The BrainGate System is used to sense, transmit,
analyze and apply the language of neurons. The
System consists of a sensor that is implanted on
the motor cortex of the brain and a device that
analyzes brain signals. This sensor consists of a
tiny chip (smaller than a baby aspirin) with
hundred electrode sensors-each thinner than a
hair- that detect brain cell electrical activity. The
principle of operation behind the BrainGate
System is that with intact brain function, brain
signals are generated even though they are not
sent to the arms, hands and legs. The signals are
interpreted and translated into cursor
movements, offering the user an alternate
“BrainGate pathway” to control a computer with
thought, just as individuals who have the ability
to move their hands use a mouse.


THE CONNECTOR:

When somebody thinks “move cursor
up and left” his cortical neurons fire in a
distinctive pattern; the signal is transmitted
through the pedestal plug attached to the skull.



BCI versus Neuroprosthetics:

Neuroprosthetics is an area of
neuroscience concerned with neural prosthesesusing
artificial devices to replace the function of
impaired nervous systems or sensory organs.

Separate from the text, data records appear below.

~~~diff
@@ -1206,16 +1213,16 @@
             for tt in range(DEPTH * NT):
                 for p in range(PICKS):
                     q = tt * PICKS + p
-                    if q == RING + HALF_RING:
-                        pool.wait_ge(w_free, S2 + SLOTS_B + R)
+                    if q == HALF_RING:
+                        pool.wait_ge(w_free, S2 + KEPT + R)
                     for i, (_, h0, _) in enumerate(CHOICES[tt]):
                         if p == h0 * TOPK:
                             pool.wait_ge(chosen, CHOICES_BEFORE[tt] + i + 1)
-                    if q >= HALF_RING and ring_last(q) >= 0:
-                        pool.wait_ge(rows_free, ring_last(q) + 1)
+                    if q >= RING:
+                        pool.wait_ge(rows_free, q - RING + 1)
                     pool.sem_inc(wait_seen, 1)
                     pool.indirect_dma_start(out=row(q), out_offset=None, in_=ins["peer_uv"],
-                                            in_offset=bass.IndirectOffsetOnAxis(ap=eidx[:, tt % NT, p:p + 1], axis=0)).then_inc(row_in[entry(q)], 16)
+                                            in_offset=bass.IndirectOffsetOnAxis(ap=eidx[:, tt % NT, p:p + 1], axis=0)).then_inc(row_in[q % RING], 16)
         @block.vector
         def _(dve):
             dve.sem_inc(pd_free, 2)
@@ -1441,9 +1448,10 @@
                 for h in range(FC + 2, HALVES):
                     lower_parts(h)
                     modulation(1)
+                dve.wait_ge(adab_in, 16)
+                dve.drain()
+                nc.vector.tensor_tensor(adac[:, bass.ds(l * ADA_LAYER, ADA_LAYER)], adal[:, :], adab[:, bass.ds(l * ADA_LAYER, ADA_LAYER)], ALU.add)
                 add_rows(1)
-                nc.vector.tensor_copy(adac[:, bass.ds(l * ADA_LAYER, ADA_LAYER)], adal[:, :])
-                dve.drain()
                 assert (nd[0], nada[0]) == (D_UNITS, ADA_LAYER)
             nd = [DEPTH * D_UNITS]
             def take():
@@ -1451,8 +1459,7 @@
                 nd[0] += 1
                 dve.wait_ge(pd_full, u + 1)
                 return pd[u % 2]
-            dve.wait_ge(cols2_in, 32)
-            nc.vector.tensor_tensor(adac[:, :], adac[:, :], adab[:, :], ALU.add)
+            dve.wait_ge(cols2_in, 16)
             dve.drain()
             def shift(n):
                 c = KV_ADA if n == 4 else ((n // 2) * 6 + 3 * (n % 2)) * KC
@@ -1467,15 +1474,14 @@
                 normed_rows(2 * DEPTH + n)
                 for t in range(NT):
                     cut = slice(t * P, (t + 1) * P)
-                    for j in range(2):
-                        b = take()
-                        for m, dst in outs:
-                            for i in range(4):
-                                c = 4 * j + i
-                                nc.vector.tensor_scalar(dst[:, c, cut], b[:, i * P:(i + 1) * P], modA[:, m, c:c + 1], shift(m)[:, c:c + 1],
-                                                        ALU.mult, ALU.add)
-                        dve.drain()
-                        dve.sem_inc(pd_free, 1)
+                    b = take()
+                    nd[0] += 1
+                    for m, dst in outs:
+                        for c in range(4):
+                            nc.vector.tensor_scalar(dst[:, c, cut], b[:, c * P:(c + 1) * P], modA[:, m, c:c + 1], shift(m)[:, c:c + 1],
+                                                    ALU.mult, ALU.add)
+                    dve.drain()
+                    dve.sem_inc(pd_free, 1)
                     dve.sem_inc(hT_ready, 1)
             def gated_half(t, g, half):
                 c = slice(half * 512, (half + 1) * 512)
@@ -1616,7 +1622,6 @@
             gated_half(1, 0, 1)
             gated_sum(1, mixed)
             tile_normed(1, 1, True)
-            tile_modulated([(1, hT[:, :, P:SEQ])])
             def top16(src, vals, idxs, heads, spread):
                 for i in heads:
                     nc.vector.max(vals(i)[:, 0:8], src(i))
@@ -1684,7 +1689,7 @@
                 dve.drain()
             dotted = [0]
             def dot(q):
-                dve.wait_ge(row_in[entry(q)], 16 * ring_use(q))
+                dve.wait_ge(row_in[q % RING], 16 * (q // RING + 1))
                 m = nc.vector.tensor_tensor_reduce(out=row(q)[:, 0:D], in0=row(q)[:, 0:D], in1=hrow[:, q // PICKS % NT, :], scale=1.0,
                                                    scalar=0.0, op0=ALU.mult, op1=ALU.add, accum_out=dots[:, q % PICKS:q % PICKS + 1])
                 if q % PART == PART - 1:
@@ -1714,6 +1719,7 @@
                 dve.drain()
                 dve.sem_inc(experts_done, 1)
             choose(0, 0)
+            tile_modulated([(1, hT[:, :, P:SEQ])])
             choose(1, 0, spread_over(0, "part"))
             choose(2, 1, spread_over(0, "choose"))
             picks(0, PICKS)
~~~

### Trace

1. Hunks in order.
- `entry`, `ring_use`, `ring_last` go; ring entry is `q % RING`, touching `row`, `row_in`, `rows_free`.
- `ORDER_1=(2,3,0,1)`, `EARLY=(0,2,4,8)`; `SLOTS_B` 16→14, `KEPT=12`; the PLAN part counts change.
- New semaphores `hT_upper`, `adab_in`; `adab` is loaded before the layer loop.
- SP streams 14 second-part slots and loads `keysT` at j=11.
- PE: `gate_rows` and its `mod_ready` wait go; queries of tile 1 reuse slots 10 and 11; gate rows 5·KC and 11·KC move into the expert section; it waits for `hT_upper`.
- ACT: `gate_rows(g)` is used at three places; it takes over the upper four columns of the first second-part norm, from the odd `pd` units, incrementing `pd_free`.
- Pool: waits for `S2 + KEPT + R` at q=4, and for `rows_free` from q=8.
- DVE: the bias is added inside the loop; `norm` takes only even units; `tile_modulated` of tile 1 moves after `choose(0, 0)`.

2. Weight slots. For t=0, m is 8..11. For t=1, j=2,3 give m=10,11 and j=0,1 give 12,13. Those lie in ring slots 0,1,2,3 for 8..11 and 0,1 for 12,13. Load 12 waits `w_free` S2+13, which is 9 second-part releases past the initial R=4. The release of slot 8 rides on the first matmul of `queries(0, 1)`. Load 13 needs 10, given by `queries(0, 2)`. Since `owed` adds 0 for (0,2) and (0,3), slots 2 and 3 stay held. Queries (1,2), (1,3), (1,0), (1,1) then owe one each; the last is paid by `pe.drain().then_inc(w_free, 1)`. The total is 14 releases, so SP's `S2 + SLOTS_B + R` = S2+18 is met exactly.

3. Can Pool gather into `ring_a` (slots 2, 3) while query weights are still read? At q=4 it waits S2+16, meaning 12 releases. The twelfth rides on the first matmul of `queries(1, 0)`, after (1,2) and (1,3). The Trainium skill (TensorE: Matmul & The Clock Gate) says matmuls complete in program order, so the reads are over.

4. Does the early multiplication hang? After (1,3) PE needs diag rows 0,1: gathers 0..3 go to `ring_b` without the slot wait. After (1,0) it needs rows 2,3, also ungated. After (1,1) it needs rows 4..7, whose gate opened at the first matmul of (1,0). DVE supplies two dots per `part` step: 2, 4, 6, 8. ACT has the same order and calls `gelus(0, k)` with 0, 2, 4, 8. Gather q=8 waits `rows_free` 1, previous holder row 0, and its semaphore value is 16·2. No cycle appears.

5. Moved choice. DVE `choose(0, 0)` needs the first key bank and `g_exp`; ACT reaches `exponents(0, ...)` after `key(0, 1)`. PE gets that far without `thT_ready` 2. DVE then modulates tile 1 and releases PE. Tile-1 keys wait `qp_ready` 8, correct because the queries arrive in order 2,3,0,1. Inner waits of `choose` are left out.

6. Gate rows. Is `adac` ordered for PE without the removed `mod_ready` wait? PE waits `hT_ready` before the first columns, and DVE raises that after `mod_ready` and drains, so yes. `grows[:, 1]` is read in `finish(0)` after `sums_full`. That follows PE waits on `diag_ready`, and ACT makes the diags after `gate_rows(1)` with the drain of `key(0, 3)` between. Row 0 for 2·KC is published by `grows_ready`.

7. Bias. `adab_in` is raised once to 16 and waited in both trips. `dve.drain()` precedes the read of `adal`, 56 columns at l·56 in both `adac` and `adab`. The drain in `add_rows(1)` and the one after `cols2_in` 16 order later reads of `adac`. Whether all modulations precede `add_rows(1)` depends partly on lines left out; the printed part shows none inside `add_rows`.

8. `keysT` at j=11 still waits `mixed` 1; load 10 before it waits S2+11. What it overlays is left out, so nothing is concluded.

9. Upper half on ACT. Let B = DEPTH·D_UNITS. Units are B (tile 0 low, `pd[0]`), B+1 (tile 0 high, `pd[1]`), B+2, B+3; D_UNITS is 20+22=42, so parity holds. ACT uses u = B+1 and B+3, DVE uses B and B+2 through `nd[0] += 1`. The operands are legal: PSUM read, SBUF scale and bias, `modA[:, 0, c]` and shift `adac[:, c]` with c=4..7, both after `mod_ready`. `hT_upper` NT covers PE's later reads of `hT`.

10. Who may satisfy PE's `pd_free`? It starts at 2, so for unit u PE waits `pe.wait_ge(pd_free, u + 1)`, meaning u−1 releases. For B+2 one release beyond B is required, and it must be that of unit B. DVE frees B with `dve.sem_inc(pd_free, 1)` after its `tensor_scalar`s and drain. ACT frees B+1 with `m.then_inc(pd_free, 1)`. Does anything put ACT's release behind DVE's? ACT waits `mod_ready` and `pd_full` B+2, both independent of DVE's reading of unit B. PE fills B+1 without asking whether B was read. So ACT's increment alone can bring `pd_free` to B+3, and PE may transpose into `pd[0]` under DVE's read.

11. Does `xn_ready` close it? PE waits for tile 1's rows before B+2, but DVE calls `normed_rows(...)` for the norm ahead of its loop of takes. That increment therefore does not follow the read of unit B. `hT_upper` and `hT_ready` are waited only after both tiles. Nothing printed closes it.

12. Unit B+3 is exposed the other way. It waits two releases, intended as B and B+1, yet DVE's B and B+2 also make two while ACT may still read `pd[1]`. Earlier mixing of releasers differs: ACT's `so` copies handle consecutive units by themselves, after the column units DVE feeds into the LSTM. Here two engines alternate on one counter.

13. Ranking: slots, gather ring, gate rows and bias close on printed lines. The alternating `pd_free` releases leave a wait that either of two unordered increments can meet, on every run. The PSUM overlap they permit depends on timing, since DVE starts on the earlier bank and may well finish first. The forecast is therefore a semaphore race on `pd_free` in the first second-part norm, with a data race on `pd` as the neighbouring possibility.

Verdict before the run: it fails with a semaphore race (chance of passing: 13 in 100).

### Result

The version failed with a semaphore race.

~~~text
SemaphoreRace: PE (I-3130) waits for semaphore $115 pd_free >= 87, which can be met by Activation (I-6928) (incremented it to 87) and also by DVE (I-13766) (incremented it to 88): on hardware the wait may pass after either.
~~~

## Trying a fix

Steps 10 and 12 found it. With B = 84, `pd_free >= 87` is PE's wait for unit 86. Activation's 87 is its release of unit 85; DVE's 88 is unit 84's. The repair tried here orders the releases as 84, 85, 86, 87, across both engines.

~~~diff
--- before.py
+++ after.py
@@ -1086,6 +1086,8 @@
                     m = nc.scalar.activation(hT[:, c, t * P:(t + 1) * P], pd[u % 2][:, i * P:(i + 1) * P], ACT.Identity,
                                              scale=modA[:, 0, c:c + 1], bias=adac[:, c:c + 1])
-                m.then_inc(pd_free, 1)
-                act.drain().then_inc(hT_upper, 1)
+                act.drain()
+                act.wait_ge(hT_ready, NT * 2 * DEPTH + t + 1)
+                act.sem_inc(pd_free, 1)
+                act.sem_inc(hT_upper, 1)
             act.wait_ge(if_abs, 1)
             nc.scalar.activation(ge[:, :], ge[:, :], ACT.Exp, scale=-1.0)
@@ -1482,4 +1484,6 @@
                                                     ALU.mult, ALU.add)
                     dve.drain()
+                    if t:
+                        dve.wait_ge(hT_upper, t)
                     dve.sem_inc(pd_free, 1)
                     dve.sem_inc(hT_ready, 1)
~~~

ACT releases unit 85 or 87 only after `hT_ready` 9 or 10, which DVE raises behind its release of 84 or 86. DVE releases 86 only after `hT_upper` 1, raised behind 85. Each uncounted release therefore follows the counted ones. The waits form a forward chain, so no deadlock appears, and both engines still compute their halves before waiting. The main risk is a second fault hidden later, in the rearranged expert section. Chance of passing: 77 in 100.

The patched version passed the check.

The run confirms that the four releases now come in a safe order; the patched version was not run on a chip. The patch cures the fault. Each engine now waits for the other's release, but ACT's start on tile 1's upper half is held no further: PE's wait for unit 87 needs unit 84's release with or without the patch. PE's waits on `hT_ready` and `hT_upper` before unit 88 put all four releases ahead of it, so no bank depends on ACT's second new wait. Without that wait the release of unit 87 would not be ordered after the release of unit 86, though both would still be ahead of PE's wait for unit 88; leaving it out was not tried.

The
most widely used neuroprosthetic device is the
cochlear implant, which was implanted in
approximately 70,000 people world wide as of
2005 according to the statistics conducted. There
are also several neuroprosthetic devices that aim
to restore vision, including retinal implants, optic
nerve cuffs and implants directly into the visual
cortex.



Human BCI Interface:
Non-invasive BCIs:

As well as invasive experiments (see
below), there have also been experiments in
humans using non-invasive neuroimaging
technologies as interfaces.
Electroencephalography (EEG) is the most
studied potential human interface, mainly due to
its fine temporal resolution, ease of use,
portability and low set-up cost. However
practical use of EEG as a BCI requires a great
deal of user training and is highly susceptible to
noise. For example, in experiments beginning in
the mid-1990s, Niels Birbaumer of the
University of Tübingen in Germany used EEG
recordings of slow cortical potential to give
paralysed patients limited control over a
computer cursor. (Birbaumer had earlier trained
epileptics to prevent impending fits by
controlling this low voltage wave.) The
experiment saw ten patients trained to move a
computer cursor by controlling their brainwaves.
The process was slow, requiring more than an
hour for patients to write 100 characters with the
cursor, while training often took many months.